HUMANIZAR AL CONSUMIDOR


Con todo hoy abunda la crítica despiadada contra lo que se denominaa manipulación de los medios de comunicación. El periodista se ha demonizado. Se le acusa de que “sólo piensa en vender noti­cias, caiga quien caiga” o de que “lo hace para conveniencia de al­guien”. Estas afirmaciones tienen su fondo de verdad. Pero me remi­to a una comparación: La lectura contrastada de periódicos durante el franquismo y hoy día. Entonces no había apenas diferencia entre leer el Abc, el Ya o el Arriba, si no era en la ubicación de las noticias o el estilo de su redacción. Hoy la diferencia entre los diversos me­dios no sólo permite la elección, sino el contraste de pareceres. Exi­ge, es evidente, una labor más com­pleja por parte del consumidor, que no puede resignarse a seguir la pro­gramación de una sola emisora o leer un solo periódico, por muy afín que le sea, sino que debe recabar más y diversas informaciones para formularse su propio juicio.
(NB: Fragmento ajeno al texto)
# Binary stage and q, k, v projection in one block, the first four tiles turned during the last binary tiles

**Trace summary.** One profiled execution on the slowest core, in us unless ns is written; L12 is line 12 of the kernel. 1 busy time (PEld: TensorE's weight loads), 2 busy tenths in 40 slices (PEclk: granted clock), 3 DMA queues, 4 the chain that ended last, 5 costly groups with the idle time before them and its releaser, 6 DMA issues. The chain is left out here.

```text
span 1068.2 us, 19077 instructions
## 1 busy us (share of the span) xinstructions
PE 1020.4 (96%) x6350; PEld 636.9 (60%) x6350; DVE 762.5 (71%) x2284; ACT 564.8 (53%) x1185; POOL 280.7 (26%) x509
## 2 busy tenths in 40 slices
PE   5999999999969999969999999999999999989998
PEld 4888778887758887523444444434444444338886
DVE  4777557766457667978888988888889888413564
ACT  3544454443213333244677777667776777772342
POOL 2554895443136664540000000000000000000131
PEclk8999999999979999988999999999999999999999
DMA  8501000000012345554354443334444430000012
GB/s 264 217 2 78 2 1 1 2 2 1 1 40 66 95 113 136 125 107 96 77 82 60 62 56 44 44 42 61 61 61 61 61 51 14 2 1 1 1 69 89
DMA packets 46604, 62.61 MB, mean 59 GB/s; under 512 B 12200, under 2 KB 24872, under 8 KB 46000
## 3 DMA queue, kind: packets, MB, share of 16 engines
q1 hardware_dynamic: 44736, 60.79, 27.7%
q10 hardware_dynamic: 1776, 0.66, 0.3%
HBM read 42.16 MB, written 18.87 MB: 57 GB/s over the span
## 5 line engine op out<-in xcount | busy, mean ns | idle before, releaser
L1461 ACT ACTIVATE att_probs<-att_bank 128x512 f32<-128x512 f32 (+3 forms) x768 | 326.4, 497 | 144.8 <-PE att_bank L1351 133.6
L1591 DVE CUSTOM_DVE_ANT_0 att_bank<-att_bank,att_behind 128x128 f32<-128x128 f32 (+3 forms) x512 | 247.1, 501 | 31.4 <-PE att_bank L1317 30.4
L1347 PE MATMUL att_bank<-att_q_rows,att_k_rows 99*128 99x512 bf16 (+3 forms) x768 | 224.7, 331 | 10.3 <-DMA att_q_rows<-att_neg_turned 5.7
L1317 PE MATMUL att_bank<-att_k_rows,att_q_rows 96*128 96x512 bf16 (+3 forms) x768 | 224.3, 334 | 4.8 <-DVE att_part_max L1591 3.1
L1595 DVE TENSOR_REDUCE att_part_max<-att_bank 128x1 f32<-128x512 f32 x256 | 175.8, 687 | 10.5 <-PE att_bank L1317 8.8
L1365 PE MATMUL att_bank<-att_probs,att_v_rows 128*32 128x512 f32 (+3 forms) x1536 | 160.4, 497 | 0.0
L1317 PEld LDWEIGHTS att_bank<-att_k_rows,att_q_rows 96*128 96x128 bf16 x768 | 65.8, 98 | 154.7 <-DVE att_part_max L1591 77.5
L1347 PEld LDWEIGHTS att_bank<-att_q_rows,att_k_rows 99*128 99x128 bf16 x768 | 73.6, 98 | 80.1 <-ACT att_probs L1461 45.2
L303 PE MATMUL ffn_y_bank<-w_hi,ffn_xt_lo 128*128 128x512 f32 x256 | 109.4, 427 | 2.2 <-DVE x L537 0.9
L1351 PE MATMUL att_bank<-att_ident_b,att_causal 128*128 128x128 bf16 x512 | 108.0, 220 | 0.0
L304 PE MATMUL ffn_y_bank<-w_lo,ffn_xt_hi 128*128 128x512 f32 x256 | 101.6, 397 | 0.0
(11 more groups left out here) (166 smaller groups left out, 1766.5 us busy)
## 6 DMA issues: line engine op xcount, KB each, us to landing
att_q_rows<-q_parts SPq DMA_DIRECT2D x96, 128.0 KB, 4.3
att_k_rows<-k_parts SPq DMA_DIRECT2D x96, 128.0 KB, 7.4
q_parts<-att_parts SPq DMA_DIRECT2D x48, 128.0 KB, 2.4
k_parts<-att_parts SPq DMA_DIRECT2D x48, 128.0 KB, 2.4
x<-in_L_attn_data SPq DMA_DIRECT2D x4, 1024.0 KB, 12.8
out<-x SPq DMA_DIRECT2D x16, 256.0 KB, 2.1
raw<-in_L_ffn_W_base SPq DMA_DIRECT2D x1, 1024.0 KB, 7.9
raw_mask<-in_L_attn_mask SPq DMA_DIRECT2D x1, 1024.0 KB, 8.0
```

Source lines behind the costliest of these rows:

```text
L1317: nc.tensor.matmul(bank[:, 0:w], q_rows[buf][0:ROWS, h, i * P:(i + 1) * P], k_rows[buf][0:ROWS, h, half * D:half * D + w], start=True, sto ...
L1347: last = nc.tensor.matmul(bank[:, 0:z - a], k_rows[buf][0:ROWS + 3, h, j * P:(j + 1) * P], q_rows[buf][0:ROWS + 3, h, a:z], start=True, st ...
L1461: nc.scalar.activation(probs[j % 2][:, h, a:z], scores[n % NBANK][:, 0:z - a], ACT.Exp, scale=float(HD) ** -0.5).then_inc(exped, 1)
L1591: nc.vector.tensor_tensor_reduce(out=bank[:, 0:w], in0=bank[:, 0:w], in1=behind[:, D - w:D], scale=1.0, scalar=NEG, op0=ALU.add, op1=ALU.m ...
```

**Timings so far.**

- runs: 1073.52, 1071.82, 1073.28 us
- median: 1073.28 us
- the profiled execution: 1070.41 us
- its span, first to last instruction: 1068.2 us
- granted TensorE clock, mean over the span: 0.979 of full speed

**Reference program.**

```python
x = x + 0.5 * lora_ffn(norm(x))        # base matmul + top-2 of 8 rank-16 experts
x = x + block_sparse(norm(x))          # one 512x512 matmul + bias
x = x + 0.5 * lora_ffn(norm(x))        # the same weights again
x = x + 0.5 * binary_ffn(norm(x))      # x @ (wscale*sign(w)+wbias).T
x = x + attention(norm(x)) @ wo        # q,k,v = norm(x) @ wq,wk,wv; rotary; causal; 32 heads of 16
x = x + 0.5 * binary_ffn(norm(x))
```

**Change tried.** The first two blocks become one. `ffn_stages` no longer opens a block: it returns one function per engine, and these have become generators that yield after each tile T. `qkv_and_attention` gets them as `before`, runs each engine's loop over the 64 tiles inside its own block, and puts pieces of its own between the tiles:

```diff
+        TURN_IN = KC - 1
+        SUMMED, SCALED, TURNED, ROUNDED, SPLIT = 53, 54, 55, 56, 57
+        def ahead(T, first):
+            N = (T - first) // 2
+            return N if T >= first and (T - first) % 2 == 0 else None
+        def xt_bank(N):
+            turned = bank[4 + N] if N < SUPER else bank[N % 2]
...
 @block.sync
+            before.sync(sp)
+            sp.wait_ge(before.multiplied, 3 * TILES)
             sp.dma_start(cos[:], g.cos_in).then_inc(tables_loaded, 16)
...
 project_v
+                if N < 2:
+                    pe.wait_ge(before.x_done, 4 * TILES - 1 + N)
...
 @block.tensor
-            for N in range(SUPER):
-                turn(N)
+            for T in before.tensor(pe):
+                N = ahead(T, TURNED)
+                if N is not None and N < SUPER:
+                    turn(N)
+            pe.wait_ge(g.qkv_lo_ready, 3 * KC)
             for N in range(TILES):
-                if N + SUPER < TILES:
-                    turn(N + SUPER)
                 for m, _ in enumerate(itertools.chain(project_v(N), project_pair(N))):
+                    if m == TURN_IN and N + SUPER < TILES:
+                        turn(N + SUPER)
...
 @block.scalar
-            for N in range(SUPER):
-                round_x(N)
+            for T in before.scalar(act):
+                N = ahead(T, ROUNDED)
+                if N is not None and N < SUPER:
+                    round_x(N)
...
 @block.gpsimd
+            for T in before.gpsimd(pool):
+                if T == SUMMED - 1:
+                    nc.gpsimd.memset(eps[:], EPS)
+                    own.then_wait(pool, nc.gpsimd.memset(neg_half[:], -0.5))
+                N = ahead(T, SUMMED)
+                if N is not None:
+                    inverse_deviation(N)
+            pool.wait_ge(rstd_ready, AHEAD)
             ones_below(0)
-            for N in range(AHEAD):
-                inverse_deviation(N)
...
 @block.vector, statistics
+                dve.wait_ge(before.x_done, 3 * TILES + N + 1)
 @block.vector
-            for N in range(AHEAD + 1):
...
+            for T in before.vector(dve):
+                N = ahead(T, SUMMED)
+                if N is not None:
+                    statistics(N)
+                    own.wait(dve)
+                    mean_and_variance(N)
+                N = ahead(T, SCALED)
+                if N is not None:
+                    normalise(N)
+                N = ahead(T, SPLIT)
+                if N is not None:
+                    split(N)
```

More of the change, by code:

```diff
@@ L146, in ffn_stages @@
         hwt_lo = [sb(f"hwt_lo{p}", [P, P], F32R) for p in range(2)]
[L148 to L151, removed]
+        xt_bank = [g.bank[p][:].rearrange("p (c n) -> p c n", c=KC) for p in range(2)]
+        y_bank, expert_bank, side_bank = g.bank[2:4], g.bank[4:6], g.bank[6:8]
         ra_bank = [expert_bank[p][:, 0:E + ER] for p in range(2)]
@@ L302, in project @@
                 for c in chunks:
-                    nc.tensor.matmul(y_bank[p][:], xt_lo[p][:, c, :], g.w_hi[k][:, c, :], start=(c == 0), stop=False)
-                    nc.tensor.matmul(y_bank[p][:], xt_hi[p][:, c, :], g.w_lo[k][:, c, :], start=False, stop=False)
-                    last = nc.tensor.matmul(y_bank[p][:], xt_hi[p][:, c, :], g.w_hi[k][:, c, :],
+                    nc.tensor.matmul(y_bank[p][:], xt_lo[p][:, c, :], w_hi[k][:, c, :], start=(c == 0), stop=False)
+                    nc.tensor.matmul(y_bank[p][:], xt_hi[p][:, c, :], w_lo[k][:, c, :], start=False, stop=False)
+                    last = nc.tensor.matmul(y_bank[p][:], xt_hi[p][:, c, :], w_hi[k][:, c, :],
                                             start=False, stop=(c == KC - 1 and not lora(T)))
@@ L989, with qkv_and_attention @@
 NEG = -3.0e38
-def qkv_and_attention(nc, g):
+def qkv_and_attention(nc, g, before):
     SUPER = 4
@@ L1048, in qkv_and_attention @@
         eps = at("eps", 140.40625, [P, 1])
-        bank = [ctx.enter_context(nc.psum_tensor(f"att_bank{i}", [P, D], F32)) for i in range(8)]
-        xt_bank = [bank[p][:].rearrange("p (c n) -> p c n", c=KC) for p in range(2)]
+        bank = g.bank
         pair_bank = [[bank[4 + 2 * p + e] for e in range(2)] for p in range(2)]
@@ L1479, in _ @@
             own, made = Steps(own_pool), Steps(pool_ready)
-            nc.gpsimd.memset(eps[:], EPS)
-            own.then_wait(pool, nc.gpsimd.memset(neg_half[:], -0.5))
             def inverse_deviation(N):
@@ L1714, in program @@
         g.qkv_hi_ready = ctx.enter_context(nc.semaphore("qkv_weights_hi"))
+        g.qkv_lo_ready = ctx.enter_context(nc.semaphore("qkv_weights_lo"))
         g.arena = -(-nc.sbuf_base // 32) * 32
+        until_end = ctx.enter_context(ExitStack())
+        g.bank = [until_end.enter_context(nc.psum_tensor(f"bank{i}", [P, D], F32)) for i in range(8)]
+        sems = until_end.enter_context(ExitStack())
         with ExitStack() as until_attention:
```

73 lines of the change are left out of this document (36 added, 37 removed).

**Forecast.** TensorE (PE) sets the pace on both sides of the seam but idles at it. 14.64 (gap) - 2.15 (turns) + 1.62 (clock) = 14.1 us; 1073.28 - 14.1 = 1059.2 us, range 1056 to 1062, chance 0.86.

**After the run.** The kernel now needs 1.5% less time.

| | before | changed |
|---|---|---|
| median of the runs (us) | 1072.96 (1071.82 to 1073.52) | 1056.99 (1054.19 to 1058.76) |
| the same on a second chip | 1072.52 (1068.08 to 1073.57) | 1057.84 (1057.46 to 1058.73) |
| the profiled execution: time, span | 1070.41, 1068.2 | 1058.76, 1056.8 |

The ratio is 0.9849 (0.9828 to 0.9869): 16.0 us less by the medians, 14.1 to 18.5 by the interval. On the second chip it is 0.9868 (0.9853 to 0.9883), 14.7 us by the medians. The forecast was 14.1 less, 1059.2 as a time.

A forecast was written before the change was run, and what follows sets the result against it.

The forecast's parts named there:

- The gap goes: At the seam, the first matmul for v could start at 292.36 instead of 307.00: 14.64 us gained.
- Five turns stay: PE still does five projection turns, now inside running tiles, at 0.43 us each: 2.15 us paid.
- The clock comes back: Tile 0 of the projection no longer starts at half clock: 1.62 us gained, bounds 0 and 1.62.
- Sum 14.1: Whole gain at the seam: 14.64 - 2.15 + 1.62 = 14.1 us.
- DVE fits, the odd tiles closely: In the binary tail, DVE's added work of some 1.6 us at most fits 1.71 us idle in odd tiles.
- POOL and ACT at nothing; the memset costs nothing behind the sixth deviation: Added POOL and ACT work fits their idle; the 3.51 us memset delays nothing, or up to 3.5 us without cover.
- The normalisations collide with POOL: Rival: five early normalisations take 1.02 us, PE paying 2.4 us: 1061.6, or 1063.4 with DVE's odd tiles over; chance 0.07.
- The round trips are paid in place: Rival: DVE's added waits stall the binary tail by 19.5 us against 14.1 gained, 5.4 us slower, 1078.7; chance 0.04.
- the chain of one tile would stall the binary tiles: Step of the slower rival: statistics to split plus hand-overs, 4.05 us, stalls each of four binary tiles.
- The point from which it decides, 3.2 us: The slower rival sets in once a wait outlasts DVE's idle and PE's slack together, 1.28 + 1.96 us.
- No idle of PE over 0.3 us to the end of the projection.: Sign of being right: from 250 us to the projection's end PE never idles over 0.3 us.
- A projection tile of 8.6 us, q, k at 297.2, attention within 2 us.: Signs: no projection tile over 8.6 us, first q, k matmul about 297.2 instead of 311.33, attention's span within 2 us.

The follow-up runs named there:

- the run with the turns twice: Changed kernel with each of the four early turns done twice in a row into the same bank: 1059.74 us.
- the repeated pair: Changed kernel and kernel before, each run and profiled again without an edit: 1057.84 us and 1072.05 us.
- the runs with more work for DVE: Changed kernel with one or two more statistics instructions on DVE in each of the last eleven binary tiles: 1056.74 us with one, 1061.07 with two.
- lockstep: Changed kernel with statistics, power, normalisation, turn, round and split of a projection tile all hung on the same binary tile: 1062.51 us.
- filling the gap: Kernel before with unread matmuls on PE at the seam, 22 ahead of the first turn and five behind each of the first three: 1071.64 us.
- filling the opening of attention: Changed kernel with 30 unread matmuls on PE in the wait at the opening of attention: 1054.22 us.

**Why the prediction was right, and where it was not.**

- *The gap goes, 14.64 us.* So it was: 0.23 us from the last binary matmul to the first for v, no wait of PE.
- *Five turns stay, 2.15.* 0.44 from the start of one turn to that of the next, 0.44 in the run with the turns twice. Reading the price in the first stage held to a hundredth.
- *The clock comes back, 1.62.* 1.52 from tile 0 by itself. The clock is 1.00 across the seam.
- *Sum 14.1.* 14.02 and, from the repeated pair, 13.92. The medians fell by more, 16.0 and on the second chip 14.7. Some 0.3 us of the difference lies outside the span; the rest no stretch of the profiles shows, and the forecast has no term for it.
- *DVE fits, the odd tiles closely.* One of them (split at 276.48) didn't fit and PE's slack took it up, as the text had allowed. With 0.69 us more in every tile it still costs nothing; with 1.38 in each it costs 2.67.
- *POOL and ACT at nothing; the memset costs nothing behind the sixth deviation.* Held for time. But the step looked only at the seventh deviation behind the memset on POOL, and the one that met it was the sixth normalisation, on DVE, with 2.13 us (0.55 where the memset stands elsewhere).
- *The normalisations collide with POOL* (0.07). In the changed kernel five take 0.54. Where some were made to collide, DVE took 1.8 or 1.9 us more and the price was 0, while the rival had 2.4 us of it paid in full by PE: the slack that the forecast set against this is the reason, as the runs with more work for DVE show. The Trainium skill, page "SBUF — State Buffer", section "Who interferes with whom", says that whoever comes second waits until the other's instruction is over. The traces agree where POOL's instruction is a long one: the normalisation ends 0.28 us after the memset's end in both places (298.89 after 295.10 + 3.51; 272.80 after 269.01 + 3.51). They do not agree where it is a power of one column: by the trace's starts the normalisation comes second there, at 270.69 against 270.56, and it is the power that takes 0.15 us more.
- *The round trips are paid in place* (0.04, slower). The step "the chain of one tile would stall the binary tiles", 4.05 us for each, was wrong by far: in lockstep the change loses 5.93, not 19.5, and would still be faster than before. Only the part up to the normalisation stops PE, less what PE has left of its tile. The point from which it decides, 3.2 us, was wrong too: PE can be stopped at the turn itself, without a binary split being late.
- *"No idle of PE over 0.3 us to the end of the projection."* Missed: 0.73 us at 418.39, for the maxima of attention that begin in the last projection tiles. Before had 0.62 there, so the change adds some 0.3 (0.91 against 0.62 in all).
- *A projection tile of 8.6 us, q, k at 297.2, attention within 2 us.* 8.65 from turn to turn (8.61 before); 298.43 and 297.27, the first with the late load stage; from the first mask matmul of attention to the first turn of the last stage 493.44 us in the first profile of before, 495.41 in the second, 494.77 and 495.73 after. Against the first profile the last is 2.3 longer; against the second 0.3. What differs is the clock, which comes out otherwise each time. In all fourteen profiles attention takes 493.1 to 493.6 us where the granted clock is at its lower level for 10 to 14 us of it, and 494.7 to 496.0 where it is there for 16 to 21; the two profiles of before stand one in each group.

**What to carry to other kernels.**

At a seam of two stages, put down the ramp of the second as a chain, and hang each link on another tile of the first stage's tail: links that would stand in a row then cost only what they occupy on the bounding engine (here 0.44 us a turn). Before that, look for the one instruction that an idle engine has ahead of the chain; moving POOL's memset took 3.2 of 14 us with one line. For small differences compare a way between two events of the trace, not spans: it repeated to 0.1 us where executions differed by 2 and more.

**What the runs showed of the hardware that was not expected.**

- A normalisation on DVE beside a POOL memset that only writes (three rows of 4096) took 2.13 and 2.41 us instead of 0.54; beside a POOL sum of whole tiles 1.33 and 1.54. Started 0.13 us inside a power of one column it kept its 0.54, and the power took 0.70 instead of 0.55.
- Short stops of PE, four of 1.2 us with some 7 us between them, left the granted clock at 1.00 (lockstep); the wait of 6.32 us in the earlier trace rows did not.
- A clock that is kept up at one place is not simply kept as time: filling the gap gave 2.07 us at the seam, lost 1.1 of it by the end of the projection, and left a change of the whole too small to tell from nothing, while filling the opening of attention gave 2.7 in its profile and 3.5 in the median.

En este sentido el peligro ac­tual es más la indigestión, que im­pide asimilar tan diversos alimen­tos, que la creación de opiniones desde arriba. El riesgo procede más del mundo de los sentidos que de la razón. Son más impactantes las imágenes violentas, superficia­les o entontecedoras de las series o los concursos de televisión, que acaban con la posibilidad de pen­sar, que los debates o la comunica­ción de noticias que crean opinión. Es más dañino para la sociedad y para los jóvenes que se la destruya con subproductos que socavan la sensibilidad y determinan comporta­mientos subconscientes que incluso una opinión teledirigida que al menos permita un rechazo en frío, cerebral y consciente.


De cara a la for­mación de los jóve­nes nos interesa aquí sobre todo la actitud del receptor que reci­be ese caudal de “vida” a través de medios tecnológicos que se caracterizan, a diferencia de la lec­tura, que en general requiere un esfuerzo, en intentar someter la voluntad, a través de un potente caudal sensible.


El futuro consumidor de los me­dios de comunicación debería estar preparado para no perder el con­tacto con la vida por la indigestión de señales. Para ello se impone una necesidad imperiosa. Al igual que el codificador, tiene y debe de seleccionar entre lo seleccionado. Hay que cultivar el buen gusto y la sensibilidad para rechazar progra­mas, emisoras o mensajes que se caracterizan sistemáticamente por ofrecernos la realidad deformada y que acaban por embotar los senti­dos. O al menos contrastar las in­formaciones, lo que en teoría sería posible en toda sociedad democrá­tica. Digo en teoría porque los Go­biernos tienden a hacerse con el monopolio de los medios, como el reciente caso de Putin, por no citar ejemplos más cercanos.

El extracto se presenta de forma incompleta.